The Beatles
The Beatles pada akhirnya bubar alias tidak mampu menyatukan diri kembali karena konflik yang bermunculan di antara para personilnya. (Foto: Instagram thebeatles)

Sabigaju.com – Ada apa di tanggal 10 April? Hari ini sebuah catatan sejarah dalam dunia musik yang tak jarang sering ingin ditepis oleh banyak orang: The Beatles bubar!

Band legendaris yang sudah mendunia ini rupanya harus bubar pada 10 April 1970 silam.

Ada Apa Dibalik Bubarnya The Beatles?

Band legendaris dunia ini pada akhirnya tidak mampu menyatukan diri kembali karena konflik yang bermunculan pasca kepergian sang manajer, yaitu Brian Epstein.

Memang tidak ada pernyataan resmi dari The Beatles. Namun pada hari tersebut, Paul McCartney secara resmi mengumumkan pengunduran dirinya dari The Beatles.

Hal ini kemudian diberitakan oleh media sebagai titik bubarnya grup musik asal Liverpool, Inggris, yang satu ini.

The Beatles sempat mengalami konflik pada tahun-tahun sebelumnya. Setelah kematian Epstein, mereka terlihat seperti kehilangan sesuatu.

Hal ini utamanya terjadi pada John Lennon yang memang memiliki hubungan paling dekat dengan sang manajer.

Epstein dikenal memiliki pengaruh yang baik bagi anak-anak asuhnya ini. Ia mampu membantu band ini menyelesaikan berbagai perselisihan yang terjadi.

Selain itu, Epstein juga pandai mengurus keuangan. Satu hal yang pasti: Epstein berhasil menyelesaikan segera rintangan sehingga The Beatles mampu menembus dapur rekaman hingga akhirnya menjadi salah satu band paling sukses di dunia.

The Beatles tanpa Epstein

Sepeninggal Epstein, ego masing-masing personel kembali bermunculan dan tak ada yang mampu melerai.

Sejak saat itu, mulai timbul bibit-bibit perpecahan. Paul McCartney pun mencoba mengambil alih kendali grup, namun rupanya masih belum berhasil.
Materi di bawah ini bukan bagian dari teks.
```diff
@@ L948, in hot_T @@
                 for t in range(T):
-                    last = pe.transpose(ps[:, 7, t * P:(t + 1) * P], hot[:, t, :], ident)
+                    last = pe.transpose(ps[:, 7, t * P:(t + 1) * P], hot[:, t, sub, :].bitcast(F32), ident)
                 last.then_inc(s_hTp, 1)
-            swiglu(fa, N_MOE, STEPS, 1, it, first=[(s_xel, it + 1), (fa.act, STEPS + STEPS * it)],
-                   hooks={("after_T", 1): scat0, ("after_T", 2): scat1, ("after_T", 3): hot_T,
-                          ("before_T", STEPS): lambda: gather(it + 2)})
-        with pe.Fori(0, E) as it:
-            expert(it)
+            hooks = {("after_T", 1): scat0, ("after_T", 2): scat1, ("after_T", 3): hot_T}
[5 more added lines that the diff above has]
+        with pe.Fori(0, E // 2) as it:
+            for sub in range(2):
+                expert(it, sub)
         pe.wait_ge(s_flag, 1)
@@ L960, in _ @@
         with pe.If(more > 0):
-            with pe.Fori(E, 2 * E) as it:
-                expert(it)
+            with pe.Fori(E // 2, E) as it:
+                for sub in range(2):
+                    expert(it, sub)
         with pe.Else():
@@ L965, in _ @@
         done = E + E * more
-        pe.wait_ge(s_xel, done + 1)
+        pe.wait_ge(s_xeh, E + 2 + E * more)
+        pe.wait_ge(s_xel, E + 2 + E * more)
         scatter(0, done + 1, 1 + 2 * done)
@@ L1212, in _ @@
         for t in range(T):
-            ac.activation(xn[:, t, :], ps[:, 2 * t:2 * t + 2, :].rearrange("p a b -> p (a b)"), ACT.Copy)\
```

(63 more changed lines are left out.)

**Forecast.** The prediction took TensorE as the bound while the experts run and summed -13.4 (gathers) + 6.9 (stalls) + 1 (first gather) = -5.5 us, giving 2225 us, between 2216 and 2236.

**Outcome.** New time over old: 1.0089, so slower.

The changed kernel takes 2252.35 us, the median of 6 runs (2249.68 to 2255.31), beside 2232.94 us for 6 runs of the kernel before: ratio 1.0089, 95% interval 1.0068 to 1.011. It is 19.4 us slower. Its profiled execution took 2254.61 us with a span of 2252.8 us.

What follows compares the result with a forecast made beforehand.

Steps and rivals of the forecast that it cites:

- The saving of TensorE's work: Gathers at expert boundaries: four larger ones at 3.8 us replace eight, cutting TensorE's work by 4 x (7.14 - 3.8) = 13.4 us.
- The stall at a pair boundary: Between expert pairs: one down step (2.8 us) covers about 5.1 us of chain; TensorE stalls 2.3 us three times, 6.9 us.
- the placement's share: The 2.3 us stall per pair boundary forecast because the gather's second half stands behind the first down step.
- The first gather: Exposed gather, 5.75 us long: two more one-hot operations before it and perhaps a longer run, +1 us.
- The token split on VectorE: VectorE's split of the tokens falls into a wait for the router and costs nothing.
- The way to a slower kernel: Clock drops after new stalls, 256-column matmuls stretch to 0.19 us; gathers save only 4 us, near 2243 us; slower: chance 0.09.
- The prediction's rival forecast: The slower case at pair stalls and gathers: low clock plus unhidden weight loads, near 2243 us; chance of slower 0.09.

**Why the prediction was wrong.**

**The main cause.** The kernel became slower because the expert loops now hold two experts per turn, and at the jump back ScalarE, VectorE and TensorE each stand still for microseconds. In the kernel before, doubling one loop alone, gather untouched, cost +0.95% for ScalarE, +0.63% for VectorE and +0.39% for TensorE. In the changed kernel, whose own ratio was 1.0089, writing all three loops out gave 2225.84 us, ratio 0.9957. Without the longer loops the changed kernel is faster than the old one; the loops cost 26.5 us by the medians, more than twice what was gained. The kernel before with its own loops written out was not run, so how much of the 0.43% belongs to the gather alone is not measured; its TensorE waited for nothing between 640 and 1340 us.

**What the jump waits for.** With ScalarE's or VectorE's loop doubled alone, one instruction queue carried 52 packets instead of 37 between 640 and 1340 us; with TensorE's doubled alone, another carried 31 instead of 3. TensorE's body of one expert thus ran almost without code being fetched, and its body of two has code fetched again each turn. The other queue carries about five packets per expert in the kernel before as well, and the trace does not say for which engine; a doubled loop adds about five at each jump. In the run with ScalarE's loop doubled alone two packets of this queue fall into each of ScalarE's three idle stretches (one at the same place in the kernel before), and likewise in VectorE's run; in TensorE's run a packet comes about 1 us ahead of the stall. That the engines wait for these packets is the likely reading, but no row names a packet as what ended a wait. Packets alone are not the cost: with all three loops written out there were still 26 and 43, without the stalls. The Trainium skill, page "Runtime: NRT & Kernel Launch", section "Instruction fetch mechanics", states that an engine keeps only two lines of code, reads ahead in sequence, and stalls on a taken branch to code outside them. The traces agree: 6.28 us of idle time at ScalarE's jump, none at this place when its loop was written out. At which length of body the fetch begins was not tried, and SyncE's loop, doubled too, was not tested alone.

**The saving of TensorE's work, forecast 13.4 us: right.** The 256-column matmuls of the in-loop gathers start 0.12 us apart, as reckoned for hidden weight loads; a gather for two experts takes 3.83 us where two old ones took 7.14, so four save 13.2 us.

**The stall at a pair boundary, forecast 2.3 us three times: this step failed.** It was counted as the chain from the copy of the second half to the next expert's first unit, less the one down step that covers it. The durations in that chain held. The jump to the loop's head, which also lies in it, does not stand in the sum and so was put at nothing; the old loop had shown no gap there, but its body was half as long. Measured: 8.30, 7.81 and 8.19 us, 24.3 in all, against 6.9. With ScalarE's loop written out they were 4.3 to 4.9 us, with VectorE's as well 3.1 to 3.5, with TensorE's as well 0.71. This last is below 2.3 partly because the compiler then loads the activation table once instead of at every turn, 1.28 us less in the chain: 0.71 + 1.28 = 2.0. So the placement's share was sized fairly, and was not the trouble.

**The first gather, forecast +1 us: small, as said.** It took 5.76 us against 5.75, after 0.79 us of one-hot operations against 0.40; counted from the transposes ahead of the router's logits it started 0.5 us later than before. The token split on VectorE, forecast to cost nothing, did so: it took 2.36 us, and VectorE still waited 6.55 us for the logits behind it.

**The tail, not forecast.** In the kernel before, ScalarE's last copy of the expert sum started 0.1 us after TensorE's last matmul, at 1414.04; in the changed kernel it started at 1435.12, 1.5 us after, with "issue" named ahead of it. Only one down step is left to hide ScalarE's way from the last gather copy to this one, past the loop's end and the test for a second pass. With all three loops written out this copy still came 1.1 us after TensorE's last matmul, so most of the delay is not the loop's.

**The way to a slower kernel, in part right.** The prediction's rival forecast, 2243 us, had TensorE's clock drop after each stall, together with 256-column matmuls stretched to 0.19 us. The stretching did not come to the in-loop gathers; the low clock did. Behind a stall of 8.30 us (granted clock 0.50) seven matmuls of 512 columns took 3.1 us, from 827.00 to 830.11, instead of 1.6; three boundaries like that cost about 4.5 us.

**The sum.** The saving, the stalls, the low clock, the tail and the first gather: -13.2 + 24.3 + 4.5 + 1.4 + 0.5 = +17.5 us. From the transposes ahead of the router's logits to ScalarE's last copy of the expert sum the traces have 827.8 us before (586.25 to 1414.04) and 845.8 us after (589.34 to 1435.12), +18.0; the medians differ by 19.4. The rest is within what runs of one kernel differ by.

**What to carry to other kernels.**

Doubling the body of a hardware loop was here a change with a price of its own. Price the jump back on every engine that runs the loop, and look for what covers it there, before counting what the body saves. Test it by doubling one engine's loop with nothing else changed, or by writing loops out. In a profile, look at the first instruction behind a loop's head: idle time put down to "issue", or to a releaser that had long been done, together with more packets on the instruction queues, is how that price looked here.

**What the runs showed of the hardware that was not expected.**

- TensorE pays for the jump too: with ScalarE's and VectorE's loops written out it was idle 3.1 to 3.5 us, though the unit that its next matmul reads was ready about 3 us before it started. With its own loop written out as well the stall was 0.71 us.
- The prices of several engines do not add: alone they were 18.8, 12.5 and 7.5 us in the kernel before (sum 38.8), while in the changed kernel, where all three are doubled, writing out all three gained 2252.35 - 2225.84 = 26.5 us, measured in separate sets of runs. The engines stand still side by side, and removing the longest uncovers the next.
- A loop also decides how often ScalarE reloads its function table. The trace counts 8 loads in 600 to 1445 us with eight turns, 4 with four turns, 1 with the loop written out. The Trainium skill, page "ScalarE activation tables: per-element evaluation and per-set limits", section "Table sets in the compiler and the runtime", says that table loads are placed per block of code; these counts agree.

McCartney mempersiapkan beberapa proyek untuk kelangsungan band, seperti penggarapan film ‘Magical Mystery Tour’ serta album ‘Let It Be’.

Namun, dominasi ini justru membuat jengah personel lainnya. Bahkan, Lennon menunjukkan protesnya dengan mengajak Yoko Ono ikut serta dalam proses rekaman.

Padahal, ini merupakan salah satu pelanggaran dalam aturan grup. The Beatles melarang keras mengajak istri atau pacar untuk hadir dalam proses rekaman.

Seolah belum cukup, persoalan Grup Berjuluk The Fab Four itu masih berlanjut. George Harrison muncul sebagai penulis lagu dalam paruh kedua karier mereka.

Hal ini karena yang berperan menulis lagu adalah Paul dan Lennon, sedangkan Harrison dan Starr hanyalah pendukung.

Ketika potensi Harrison mulai terlihat, ide-ide lagunya justru selalu ditolak oleh Paul dan Lennon.

Akhirnya, Harrison memilih untuk berkolaborasi dengan pianis John Barkham dan musisi India seperti Aashish Khan dan Shivkumar Sharma.

Terlepas dari apa yang menjadi alasan utama The Beatles akhirnya bubar, pernyataan Paul McCartney memang resmi membuat media berpikir bahwa The Beatles bubar: Ia ingin memiliki waktu lebih bersama keluarganya.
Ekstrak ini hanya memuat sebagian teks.